Obama fails to unite

Candidate Barack Obama ran with the promise of being a “uniter.” Listening to his positions and those who have different opinions, I don’t see how anyone could believe President Obama could unite the citizens of this country.

In my view, the entire legislative panels of both the House and Senate and the president of the United States have failed miserably in leading and doing what is right for the country.

Bob Burns

Blue Springs

KC streetcar debate

Midwest Voices contributor Robert Westfall, in his Jan. 12 column, “A streetcar named delusional in KC,” makes all the usual, logical arguments against a streetcar line. But as with many things human, emotions rule.

Streetcars are simply more fun than buses.

People ride streetcars because they like to. People ride buses because they have to.

It is somehow more of a buzz to ride steel wheels on rails than rubber tires on concrete.

Of course, some won’t find it so because when it comes to our species, one size does not fit all.

There was a time when 98 percent of Americans had ridden a train. Today, 2 percent of Americans have ridden a train.

Whether it is taking the Amtrak or riding the streetcar line in old Dallas, the experience is special.

On a bus it would just be a trip. Those who say streetcars are wrong are those who have never ridden one.

The point is the trip, not the destination. Because so few Americans have ever ridden on the rails, it’s for them an exciting experience that defies logic but is all about doing something new and different. For seniors, it’s a time machine.

Roy Inman

Lenexa

The Midwest Voices are off to a great start for 2013 with Robert Westfall’s thoroughly sensible and well-reasoned column on the folly of the streetcars. I hope Mayor Sly James is reading and has the humility to change course toward something truly innovative and forward-thinking.

John Rensenhouse

Kansas City

McClanahan column

I share E. Thomas McClanahan’s concerns about deficits and rising debt (1-13, Commentary, “Inside the White House parallel universe”).

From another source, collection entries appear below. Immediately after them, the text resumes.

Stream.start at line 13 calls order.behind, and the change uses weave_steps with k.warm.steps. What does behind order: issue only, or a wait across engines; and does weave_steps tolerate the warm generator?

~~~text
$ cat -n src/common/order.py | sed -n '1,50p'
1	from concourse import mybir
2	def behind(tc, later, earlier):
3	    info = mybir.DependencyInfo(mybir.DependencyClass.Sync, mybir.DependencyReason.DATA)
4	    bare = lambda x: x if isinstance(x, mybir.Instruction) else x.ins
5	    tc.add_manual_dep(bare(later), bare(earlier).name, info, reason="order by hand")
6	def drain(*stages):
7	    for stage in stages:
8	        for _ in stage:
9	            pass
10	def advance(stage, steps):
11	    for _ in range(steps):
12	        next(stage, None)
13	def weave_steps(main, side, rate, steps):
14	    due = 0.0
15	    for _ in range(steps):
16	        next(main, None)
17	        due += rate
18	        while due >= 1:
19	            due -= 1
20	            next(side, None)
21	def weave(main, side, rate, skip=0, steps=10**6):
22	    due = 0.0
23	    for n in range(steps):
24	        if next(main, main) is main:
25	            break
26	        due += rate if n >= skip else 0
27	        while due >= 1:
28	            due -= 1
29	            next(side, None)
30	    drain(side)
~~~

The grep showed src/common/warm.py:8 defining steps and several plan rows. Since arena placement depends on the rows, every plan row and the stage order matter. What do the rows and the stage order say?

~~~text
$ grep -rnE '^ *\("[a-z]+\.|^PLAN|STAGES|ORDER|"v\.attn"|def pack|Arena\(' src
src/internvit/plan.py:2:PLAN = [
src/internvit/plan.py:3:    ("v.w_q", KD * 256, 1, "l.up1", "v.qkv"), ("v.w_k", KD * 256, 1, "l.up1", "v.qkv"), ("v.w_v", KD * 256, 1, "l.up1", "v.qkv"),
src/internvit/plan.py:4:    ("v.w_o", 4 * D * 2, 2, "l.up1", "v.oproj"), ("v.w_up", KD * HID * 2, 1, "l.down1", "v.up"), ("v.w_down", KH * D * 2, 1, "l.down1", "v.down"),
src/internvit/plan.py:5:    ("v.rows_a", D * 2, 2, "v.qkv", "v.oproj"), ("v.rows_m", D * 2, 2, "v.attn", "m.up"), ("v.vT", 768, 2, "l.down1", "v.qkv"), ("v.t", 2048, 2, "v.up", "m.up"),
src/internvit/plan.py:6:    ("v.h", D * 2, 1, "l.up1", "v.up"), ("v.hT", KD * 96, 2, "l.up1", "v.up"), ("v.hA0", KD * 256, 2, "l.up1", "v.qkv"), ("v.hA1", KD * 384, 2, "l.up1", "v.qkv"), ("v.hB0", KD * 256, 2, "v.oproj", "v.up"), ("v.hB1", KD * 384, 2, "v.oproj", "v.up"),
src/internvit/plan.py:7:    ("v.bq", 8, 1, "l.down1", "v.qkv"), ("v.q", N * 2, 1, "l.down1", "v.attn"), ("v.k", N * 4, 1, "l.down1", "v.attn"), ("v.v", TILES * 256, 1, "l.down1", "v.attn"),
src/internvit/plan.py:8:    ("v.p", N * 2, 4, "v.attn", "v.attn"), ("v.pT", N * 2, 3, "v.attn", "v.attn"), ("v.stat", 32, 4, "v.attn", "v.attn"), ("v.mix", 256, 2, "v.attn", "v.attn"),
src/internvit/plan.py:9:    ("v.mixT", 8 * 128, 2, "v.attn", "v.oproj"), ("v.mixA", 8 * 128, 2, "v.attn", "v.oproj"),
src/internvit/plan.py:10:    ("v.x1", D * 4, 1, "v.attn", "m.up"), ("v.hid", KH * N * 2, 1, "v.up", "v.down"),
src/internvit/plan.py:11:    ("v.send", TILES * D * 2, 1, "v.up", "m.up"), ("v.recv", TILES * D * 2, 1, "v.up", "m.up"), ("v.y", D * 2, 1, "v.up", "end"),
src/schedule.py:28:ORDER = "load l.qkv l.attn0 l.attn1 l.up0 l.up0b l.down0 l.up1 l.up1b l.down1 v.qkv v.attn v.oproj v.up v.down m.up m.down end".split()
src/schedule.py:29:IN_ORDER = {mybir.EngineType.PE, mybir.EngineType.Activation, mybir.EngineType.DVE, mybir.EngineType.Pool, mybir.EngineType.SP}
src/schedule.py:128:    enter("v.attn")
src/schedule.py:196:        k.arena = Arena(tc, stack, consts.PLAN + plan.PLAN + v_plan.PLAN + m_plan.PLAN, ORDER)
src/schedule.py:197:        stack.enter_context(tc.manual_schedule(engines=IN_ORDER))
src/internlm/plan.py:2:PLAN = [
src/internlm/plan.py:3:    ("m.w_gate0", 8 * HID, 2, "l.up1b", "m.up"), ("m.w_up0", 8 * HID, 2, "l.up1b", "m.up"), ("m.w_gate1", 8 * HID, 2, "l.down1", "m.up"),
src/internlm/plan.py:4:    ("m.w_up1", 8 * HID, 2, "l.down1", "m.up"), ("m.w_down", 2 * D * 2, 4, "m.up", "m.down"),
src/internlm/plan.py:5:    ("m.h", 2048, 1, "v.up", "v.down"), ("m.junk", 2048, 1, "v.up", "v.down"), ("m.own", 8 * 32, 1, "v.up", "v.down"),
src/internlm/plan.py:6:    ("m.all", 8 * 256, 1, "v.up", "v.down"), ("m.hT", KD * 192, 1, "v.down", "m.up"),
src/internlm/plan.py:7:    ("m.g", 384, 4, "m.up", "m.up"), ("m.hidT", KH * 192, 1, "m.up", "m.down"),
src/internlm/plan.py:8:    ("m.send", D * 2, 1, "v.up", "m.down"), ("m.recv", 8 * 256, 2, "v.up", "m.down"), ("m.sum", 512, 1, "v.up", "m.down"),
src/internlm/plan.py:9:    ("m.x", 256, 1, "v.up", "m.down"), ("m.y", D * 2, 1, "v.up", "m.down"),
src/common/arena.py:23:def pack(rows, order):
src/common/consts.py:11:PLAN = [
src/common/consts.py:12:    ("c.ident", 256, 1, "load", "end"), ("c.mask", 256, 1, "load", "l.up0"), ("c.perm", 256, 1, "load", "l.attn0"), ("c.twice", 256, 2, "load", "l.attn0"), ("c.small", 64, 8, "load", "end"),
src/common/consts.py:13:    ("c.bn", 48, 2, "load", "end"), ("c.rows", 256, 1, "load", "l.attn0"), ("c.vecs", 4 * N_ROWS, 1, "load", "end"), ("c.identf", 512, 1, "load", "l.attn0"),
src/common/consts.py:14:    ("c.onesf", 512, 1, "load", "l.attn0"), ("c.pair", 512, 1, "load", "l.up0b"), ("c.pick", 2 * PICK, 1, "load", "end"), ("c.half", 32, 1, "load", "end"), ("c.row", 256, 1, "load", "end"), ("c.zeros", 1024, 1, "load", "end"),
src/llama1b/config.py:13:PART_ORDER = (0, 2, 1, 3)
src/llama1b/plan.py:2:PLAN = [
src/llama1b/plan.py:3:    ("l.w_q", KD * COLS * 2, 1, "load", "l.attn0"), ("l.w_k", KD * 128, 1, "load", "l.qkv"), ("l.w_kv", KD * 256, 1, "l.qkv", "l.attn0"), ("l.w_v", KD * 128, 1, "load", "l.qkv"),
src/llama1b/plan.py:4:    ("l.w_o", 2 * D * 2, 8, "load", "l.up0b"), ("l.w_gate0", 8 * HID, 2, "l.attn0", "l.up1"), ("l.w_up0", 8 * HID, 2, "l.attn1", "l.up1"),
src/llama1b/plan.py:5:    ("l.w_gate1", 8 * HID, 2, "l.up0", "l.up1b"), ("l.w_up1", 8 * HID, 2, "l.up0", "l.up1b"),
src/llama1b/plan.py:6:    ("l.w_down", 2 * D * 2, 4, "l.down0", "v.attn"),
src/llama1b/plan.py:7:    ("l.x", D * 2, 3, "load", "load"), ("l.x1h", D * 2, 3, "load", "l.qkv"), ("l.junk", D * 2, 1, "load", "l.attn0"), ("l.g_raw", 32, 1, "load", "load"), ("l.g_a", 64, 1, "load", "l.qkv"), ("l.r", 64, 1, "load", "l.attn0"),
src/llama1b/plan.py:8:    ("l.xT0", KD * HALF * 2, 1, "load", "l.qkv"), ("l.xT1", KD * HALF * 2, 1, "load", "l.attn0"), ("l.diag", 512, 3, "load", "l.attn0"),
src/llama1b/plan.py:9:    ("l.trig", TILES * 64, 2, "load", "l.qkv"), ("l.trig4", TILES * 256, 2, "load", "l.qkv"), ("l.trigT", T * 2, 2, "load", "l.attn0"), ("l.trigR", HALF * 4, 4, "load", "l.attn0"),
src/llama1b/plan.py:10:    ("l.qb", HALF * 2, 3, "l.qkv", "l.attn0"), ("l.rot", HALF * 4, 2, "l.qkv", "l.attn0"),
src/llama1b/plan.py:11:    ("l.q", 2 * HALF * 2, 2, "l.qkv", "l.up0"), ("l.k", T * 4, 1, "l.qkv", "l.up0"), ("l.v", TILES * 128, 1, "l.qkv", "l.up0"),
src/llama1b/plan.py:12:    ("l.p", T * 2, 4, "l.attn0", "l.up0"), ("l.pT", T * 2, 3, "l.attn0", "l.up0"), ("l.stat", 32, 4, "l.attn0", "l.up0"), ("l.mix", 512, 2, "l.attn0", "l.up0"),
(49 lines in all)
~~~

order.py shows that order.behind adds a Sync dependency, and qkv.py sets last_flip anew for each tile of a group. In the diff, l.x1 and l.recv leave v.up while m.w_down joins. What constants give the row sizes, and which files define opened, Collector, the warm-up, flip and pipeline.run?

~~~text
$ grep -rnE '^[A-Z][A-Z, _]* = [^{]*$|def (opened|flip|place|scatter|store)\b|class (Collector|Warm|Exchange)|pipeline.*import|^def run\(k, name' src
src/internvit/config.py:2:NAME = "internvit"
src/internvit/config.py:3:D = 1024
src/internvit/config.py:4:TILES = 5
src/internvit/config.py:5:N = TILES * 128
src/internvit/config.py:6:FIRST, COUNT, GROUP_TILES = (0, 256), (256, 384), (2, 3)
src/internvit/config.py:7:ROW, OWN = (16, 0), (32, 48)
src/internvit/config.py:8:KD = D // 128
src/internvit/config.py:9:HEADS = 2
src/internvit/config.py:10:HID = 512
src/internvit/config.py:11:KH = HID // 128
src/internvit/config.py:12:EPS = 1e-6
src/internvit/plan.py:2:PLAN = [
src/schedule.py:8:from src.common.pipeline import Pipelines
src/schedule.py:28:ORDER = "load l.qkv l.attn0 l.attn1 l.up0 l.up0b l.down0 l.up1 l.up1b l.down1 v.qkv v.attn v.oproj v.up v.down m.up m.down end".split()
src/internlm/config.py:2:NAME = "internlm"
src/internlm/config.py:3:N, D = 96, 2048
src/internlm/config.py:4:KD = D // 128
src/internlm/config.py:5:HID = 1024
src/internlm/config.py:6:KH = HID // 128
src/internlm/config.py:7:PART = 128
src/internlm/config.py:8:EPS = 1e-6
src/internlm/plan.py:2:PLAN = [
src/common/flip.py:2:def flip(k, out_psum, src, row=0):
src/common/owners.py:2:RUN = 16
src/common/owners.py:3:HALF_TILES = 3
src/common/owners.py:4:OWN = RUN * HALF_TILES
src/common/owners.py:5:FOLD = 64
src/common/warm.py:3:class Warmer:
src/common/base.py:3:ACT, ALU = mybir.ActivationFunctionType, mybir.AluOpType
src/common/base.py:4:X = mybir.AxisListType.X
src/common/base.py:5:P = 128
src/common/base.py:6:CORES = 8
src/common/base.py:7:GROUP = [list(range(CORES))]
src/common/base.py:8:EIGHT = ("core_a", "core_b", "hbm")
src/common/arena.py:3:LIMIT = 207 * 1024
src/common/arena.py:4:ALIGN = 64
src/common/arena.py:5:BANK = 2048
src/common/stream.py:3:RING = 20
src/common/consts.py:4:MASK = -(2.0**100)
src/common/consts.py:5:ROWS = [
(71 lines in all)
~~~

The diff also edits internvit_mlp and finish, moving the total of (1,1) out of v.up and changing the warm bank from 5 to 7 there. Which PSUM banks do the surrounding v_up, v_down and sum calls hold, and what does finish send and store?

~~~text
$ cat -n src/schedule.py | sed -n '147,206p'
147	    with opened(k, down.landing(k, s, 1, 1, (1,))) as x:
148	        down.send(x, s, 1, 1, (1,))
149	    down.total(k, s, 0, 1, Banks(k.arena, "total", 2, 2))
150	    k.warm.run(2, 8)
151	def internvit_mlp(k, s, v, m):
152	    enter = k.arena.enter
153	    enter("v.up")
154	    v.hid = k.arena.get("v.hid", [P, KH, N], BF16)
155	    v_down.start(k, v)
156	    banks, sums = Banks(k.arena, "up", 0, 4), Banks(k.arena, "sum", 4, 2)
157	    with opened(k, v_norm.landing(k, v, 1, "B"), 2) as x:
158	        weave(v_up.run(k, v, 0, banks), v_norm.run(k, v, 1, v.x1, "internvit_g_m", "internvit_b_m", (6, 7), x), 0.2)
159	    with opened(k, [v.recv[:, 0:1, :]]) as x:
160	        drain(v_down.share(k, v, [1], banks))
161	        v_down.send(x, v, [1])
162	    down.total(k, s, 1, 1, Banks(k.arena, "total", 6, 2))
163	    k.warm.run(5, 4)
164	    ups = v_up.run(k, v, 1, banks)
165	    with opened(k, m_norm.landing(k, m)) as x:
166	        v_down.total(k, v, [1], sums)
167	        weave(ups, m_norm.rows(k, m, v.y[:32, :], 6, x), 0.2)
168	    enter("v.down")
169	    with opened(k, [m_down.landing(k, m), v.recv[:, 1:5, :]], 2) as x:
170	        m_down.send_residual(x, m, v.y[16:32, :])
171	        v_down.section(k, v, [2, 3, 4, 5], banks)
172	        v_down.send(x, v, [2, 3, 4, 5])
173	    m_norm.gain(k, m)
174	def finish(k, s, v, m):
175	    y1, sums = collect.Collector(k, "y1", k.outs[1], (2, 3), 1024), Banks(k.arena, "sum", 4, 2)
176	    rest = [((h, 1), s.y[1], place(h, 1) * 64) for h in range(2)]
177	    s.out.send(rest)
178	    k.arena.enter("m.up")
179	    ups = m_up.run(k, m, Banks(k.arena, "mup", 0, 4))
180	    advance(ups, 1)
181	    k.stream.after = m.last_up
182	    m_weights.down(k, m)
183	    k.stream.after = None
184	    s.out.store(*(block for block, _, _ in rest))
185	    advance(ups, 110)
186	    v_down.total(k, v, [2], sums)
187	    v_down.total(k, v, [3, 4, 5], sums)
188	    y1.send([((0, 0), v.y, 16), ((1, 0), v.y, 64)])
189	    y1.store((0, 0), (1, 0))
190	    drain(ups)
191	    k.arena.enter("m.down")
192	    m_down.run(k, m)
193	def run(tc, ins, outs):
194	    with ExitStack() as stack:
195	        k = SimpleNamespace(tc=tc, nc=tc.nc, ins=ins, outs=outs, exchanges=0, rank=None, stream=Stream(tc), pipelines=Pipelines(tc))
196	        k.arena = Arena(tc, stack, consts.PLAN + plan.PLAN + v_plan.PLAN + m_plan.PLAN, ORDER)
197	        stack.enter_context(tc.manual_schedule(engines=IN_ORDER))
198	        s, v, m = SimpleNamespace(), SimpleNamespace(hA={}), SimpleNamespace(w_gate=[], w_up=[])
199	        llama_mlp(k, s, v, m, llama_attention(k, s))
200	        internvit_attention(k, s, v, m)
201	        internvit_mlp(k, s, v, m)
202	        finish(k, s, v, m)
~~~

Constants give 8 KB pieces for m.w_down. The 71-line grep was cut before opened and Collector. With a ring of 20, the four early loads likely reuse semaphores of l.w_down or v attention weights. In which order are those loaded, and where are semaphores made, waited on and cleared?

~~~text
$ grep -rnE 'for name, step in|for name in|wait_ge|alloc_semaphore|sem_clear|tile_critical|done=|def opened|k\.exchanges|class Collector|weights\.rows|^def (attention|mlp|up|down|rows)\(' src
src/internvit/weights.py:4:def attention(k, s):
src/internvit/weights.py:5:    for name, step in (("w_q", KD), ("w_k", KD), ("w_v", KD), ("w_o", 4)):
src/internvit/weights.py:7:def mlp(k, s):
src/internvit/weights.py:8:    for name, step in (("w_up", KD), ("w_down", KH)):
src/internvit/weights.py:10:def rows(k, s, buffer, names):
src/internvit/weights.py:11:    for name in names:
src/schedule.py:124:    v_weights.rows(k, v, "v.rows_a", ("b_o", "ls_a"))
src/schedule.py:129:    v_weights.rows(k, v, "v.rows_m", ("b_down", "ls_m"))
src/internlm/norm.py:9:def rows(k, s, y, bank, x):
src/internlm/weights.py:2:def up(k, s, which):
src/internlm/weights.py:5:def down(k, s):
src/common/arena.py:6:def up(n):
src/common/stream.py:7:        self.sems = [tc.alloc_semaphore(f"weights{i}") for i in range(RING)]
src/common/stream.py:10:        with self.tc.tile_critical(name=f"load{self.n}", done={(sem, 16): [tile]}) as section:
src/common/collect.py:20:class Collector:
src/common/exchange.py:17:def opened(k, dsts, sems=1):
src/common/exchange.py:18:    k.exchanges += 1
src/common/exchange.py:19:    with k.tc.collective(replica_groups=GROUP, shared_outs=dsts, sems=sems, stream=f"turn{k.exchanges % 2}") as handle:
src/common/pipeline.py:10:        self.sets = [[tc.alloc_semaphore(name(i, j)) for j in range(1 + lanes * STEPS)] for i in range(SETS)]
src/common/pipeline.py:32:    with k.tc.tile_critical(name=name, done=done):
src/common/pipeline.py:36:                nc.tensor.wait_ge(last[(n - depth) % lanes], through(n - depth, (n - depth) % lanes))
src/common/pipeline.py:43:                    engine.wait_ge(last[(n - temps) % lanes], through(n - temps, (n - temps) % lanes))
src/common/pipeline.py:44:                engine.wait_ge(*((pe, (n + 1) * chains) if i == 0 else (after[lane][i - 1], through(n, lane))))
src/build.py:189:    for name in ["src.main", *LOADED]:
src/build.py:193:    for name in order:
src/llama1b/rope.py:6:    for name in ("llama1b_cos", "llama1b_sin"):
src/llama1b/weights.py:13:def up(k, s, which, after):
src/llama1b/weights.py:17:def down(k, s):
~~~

Even though he conveniently leaves out unfunded wars and the huge military budget, the rising costs of our social support system are alarming.

What he doesn’t analyze is that they are necessary because our entire economic system is no longer functioning properly when it comes to spreading wealth among members of this nation. The hope, of liberals and conservatives alike, that economic growth will lead us out of this situation, is illusory.

With the concentrating mechanism built into our economic system’s growth, which would have to come from the masses, it is hard to achieve. Nature sets limits for growth.

Unlimited growth is cancerous and kills eventually, even human economic systems. Our technological mania, which constantly destroys jobs in the primary and also secondary sector of the economy is complicating the problem.

Klaus Karbaumer

Platte City

Brownback concerns

James Madison, writing in the Federalist No. 47 in 1788, stated, “There can be no liberty where the legislative and executive powers are united in the same person or body of magistrates or if the power of judging be not separated from legislative and executive powers.”

Perhaps the voters of Kansas should become familiar with this article because we may be about to experience Madison’s concerns.

James Tate

Bonner Springs

Court right on schools

Gov. Sam Brownback’s statement that “the courts are drastically increasing the property tax burden on every Kansan” is a real stretch of the truth (1-12, A1, “Kansas is ordered to boost school aid”). Local communities may increase property taxes.

The education of our youth is the highest priority, and that is their taxing authority. Increased property taxes will be a secondary effect resulting from the failure of the Legislature to do its constitutionally mandated job.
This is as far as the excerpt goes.